"...Isso me reporta ao comentário cínico de
Napoleão depois da batalha de Eylau ao ver milhares de soldados mortos sobre a
neve:” Uma noite de Paris compensará tudo isso”. Eles continuam recitando o
credo: um pouco mais do mesmo, de economia
e já sairemos da crise. É possível o pacto entre o cordeiro(ecologia) e
o lobo(economia)? Tudo indica que é impossível....)
O impossível pacto entre o lobo e o
cordeiro
Leonardo Boff
Teólogo/Filósofo
Post Festum, podemos dizer: o documento final da Rio+20 apresenta
um cardápio generoso de sugestões e de propostas, sem nenhuma obrigatoriedade,
com uma dose de boa vontade comovedora mas com uma ingenuidade analítica
espantosa, diria até, lastimável. Não é uma bússula que aponta para o “futuro
que queremos” mas para a direção de um abismo. Tal resultado pífio se tributa à
crença quase religiosa de que a solução da atual crise sistêmica se encontra no
veneno que a produziu: na economia. Não se trata da economia num sentido
transcendental, como aquela instância, pouco importam os modos, que garante as
bases materiais da vida. Mas da economia categorial, aquela realmente existente
que, já há muito tempo, deu um golpe a todas as demais instâncias (à política,
à cultura e à ética) e se instalou, soberana, como o único motor que faz andar
a sociedade. É a “Grande Transformação” denunciada ainda em 1944 pelo grande economista húngaro-norteamericano Karl Polanyi.

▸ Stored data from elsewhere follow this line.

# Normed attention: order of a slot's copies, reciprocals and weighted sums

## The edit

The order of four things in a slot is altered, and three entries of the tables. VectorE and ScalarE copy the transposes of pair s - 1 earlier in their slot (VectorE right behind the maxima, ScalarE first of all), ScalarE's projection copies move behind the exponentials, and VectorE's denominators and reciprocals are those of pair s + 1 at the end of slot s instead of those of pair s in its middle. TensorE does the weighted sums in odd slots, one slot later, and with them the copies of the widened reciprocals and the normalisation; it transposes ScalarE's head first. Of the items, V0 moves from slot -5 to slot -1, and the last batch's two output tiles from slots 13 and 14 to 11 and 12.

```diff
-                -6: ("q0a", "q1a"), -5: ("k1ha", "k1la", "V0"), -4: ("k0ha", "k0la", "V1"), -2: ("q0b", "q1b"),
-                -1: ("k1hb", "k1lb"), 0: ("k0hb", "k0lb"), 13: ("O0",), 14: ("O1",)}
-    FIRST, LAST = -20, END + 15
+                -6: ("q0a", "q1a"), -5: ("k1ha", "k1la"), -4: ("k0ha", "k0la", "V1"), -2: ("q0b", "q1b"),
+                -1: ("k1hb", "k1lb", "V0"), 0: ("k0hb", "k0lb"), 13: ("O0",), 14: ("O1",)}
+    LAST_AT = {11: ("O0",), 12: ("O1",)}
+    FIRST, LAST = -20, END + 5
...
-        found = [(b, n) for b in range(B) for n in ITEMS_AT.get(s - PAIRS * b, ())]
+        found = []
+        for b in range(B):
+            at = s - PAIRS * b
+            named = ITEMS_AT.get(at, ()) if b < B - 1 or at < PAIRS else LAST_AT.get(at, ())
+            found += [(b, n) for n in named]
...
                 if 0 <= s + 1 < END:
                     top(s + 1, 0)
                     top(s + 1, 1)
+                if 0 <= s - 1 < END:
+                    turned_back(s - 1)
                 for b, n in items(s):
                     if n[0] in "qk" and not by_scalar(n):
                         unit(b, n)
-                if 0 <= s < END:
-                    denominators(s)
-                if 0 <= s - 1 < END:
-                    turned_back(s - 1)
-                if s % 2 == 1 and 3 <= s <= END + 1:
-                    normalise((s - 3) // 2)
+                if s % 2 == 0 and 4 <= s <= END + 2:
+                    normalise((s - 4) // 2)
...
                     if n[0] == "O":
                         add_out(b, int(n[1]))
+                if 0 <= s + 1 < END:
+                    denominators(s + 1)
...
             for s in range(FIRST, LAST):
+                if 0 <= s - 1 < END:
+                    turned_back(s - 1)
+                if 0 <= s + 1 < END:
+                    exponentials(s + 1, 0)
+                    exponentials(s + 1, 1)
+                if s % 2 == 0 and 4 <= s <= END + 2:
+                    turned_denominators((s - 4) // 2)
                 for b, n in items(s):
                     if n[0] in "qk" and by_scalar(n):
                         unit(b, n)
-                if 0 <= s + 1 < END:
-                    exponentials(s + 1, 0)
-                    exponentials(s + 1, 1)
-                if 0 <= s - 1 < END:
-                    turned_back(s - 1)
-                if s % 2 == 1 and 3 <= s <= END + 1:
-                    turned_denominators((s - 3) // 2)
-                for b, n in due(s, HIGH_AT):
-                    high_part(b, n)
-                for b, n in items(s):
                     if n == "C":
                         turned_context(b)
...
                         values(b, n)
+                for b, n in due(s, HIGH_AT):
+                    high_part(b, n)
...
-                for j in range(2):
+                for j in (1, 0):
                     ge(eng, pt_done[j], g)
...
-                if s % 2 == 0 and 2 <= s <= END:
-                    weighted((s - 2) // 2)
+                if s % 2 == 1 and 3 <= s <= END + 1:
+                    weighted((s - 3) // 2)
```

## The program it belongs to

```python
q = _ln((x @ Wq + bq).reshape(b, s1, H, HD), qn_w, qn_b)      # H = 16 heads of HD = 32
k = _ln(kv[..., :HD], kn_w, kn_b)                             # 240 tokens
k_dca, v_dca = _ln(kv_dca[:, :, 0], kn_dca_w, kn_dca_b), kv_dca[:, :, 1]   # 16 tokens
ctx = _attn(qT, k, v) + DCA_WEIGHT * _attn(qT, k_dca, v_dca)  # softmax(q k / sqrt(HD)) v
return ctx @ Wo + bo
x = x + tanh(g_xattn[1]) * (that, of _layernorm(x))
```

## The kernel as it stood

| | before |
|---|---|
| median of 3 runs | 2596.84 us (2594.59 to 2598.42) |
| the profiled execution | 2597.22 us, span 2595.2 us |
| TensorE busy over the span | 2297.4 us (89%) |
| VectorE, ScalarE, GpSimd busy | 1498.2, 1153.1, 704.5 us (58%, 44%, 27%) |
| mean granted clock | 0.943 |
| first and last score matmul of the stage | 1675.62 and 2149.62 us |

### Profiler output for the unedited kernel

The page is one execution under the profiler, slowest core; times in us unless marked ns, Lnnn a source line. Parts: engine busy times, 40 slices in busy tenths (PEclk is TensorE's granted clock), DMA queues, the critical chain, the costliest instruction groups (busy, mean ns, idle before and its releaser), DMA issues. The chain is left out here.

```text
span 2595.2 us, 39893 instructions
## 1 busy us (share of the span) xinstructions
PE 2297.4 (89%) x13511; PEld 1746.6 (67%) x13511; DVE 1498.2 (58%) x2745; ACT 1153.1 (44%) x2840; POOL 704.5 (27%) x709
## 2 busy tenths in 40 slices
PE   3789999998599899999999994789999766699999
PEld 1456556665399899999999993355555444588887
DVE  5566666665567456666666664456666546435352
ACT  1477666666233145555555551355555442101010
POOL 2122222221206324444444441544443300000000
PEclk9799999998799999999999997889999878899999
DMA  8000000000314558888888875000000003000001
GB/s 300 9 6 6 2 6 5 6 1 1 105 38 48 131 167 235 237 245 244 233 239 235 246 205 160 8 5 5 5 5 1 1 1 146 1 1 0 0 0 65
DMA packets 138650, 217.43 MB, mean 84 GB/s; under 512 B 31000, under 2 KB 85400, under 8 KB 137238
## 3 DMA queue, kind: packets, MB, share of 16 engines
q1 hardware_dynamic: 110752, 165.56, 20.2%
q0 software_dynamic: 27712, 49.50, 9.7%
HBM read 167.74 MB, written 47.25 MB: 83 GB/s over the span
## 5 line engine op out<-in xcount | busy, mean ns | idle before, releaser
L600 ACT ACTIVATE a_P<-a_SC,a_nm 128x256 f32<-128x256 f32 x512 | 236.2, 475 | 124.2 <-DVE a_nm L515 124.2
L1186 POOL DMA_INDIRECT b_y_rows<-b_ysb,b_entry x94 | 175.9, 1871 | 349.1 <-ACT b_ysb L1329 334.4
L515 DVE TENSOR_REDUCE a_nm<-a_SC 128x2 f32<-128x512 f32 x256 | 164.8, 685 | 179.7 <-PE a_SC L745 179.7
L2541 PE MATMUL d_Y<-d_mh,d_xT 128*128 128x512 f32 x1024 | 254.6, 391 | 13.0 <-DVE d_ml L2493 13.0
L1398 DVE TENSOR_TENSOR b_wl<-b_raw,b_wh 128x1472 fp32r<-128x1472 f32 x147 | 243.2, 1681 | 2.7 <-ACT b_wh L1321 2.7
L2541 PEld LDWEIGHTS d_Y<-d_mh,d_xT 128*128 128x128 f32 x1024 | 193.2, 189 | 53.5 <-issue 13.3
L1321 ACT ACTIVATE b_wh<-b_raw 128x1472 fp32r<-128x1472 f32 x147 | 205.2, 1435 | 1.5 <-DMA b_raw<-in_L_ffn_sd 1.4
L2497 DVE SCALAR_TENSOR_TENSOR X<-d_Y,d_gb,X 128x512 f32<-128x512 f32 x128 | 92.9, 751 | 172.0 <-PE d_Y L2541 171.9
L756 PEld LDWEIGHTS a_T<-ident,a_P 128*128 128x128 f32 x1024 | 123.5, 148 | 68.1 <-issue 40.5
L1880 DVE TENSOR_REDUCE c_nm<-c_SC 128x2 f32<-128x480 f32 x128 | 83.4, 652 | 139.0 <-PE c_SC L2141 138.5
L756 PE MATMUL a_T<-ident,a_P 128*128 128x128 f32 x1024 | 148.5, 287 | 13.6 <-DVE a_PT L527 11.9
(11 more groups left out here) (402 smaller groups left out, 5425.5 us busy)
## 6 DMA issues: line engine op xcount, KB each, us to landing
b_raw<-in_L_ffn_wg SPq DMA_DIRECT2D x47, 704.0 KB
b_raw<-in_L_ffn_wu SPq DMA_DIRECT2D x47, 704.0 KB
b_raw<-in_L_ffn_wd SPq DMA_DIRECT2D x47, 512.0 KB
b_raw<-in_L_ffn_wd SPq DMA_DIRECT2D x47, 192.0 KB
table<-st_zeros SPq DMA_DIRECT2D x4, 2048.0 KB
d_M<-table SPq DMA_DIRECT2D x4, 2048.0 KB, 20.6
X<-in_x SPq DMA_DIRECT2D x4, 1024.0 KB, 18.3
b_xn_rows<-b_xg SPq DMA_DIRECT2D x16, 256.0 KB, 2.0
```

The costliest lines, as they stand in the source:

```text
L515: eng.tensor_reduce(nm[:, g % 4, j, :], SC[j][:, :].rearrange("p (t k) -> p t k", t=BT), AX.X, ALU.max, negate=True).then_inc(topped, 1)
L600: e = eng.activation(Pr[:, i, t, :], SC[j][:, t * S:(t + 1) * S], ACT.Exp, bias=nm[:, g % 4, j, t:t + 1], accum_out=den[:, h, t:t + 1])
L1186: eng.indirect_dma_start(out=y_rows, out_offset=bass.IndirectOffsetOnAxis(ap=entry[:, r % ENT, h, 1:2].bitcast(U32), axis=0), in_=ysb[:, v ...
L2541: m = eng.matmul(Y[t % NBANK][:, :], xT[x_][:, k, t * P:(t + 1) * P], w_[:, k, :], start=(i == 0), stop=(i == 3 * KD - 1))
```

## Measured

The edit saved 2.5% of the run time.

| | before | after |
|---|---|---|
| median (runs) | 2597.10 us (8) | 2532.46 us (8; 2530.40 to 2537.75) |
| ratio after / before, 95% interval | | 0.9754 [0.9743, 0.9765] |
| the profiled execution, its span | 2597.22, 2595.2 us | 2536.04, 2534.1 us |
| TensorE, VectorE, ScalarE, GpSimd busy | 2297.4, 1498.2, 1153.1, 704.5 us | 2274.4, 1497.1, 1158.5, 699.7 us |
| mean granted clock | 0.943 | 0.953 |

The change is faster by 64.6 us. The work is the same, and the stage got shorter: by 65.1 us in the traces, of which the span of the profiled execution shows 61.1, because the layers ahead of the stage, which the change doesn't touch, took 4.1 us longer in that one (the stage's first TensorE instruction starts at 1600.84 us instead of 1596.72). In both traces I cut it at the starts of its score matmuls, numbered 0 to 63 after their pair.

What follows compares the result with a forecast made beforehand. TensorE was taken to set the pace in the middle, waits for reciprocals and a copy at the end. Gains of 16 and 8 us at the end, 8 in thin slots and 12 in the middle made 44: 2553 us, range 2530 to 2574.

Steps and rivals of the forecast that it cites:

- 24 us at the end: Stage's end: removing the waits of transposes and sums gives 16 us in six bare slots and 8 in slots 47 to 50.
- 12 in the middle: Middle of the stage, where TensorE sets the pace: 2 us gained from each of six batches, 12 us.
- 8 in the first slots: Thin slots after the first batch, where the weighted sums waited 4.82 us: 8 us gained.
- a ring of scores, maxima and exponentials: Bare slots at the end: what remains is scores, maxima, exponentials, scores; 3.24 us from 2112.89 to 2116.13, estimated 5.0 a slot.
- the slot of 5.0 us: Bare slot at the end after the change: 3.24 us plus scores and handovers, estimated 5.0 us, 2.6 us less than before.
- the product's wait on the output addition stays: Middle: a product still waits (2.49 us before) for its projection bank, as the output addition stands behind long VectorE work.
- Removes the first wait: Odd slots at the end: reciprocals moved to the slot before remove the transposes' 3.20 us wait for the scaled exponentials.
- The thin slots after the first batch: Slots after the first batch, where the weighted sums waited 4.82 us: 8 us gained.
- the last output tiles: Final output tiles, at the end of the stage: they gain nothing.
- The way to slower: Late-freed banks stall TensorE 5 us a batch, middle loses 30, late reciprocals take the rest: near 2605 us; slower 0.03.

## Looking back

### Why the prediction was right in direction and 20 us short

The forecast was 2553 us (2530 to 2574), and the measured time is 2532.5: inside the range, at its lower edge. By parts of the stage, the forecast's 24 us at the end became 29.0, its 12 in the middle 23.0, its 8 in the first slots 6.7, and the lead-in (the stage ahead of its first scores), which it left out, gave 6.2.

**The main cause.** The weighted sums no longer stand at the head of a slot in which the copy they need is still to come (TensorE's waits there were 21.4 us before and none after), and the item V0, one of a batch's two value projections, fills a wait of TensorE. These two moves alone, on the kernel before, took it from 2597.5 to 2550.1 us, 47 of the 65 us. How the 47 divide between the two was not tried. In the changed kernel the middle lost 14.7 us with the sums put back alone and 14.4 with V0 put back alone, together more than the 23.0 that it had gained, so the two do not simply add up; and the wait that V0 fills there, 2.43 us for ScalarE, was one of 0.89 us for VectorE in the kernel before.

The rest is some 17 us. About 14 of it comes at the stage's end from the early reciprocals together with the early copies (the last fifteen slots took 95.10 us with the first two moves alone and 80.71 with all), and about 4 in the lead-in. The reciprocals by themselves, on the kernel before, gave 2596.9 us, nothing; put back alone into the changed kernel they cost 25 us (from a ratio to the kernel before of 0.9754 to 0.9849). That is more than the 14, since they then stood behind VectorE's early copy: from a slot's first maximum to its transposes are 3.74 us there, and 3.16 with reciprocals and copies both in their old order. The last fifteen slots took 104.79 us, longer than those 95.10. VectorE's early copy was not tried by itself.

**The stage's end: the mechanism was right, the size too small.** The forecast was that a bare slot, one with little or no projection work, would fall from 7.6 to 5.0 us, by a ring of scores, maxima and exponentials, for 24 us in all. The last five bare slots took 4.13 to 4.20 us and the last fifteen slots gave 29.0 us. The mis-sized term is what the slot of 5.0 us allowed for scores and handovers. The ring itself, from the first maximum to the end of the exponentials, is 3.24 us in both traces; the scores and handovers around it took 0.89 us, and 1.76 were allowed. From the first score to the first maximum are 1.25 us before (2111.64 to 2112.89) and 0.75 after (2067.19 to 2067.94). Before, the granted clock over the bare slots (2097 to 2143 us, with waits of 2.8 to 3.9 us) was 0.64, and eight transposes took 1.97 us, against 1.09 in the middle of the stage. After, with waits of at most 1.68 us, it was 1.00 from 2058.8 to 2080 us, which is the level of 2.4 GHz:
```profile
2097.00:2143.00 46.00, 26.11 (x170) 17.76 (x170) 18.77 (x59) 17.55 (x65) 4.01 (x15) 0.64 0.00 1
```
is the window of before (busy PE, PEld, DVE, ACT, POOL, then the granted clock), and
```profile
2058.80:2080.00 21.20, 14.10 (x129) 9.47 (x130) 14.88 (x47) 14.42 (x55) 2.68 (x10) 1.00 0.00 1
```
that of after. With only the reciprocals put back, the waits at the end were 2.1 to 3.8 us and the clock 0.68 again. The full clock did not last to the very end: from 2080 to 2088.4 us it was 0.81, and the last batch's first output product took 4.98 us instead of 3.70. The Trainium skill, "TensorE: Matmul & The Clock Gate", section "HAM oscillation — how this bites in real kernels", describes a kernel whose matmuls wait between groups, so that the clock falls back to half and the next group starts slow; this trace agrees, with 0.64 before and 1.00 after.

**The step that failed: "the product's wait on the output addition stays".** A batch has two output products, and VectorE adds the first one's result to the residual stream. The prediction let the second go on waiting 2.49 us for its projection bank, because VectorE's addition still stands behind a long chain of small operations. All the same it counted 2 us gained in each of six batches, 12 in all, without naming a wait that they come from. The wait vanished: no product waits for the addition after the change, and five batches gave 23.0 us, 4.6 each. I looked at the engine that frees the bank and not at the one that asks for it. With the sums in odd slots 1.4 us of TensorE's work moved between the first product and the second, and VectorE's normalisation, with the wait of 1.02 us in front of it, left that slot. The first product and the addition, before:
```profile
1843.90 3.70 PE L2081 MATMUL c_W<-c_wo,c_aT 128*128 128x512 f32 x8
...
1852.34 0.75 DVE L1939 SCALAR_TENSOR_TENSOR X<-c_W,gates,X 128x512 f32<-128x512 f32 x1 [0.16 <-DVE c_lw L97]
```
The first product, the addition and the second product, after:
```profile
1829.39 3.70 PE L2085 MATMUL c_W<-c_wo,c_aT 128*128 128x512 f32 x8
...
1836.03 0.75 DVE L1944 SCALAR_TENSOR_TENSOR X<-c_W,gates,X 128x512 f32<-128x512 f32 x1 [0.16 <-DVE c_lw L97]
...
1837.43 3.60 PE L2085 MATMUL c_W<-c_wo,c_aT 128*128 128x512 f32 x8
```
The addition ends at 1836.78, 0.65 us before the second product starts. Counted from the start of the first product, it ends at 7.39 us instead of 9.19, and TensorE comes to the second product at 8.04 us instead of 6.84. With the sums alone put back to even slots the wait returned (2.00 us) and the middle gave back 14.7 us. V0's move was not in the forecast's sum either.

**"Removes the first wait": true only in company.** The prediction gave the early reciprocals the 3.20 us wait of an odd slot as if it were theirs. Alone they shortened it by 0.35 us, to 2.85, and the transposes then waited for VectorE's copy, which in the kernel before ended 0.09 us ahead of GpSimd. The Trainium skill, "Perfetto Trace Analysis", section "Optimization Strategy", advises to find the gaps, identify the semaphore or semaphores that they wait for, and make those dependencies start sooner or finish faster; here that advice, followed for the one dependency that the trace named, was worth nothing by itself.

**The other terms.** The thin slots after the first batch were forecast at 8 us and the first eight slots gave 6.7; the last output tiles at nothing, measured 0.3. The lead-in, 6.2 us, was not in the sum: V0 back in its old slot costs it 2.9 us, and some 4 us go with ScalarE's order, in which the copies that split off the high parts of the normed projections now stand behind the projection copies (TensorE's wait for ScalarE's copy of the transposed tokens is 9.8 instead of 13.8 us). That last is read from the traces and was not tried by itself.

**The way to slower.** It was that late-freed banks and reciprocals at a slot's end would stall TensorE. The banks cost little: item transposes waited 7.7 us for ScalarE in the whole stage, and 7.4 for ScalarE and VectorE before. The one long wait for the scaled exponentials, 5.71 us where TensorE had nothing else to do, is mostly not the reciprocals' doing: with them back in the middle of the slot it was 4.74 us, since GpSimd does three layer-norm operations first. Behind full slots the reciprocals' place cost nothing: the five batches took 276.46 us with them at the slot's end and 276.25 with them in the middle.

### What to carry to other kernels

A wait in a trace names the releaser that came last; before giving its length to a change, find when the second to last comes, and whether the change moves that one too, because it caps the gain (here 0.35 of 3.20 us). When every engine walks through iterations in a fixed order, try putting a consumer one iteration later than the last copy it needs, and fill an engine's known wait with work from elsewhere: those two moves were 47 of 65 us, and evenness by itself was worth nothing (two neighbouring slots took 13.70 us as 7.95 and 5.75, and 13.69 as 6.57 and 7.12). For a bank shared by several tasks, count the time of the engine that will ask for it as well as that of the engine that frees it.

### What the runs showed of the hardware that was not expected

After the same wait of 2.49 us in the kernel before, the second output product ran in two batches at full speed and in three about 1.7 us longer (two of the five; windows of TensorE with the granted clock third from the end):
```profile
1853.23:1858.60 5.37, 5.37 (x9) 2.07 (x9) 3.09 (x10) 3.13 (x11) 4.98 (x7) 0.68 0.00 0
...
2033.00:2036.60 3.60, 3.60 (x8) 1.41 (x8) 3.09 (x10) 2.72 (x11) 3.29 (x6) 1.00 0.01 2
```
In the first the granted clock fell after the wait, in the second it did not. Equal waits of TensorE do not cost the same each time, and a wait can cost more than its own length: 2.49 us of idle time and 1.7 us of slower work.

Este tipo de economia cobre todos os espaços da vida, se propõe acumular
riqueza a mais não poder, tirando de todos os ecossistemas, até à sua exaustão,
tudo o que seja comercializável e consumível, se regendo pela mais feroz
competição. Esta lógica desequilibrou todas as relações para com a Terra e
entre os seres humanos.
Face
a este caos Ban Ki Moon, Secretário Geral da ONU, não se cansa de repetir na
abertura das Conferências: estamos diante das últimas chances que temos de nos
salvar. Enfaticamente em 2011 em Davos diante dos “senhores do dinheiro e da
guerra econômica”declarou:”O atual modelo econômico mundial é um pacto de
suicídio global”. Albert Jacquard, conhecido geneticista francês, intitulou
assim um de seus últimos livros:”A contagem regressiva já começou?”(2009). Os
que decidem não dão a mínima atenção aos alertas da comunidade científica
mundial. Nunca se viu tamanha descolagem entre ciência e política e também
entre ética e economia como atualmente. Isso me reporta ao comentário cínico de
Napoleão depois da batalha de Eylau ao ver milhares de soldados mortos sobre a
neve:” Uma noite de Paris compensará tudo isso”. Eles continuam recitando o
credo: um pouco mais do mesmo, de economia
e já sairemos da crise. É possível o pacto entre o cordeiro(ecologia) e
o lobo(economia)? Tudo indica que é impossível.
Podem
agregar quantos adjetivos quiserem a este tipo vigente de economia,
sustentável, verde e outros, que não lhe mudarão a natureza. Imaginam que limar
os dentes do lobo lhe tira a ferocidade, quando esta reside não nos dentes mas
em sua natureza. A natureza desta economia é querer crescer sempre, a despeito da devastação da natureza e da vida. Não
crescer é prescrever a própria morte. Ocorre que a Terra não aquenta mais esse
assalto sistemático a seus bens e serviços. Acresce a isso a injustiça social,
tão grave quanto a injustiça ecológica. Um rico médio consome 16 vezes mais que
um pobre médio. Um africano tem trinta anos a menos de expectativa de vida que
um europeu (Jaquard, 28).
Face
a tais crimes como não se indignar e não exigir uma mudança de rumo? A Carta
da Terra nos oferece uma direção segura :”Como nunca antes na história, o
destino comum nos conclama a buscar um novo começo. Isto requer uma mudança na
mente e no coração; requer um novo sentido de interdependência global e de
responsabilidade universal...para alcançarmos um modo sustentável de vida nos
níveis local, nacional, regional e global”(final). Mudar a mente implica um novo olhar sobre a Terra não como o
“mundo-máquina” mas como um organismo
vivo, a Terra-mãe a quem cabe respeito e cuidado. Mudar o coração significa superar a ditadura da razão técnico-científica e
resgatar a razão sensível onde reside o sentimento profundo, a paixão pela
mudança e o amor e o respeito a tudo o que existe e vive. No lugar da
concorrência, viver a interdependência global, outro nome para a cooperação e
no lugar da indiferença, a responsabilidade universal, quer dizer, decidir enfrentar juntos o risco global.
Valem
as palavras do Nazareno:”Se não vos converterdes, todos perecereis”(Lc 13,5).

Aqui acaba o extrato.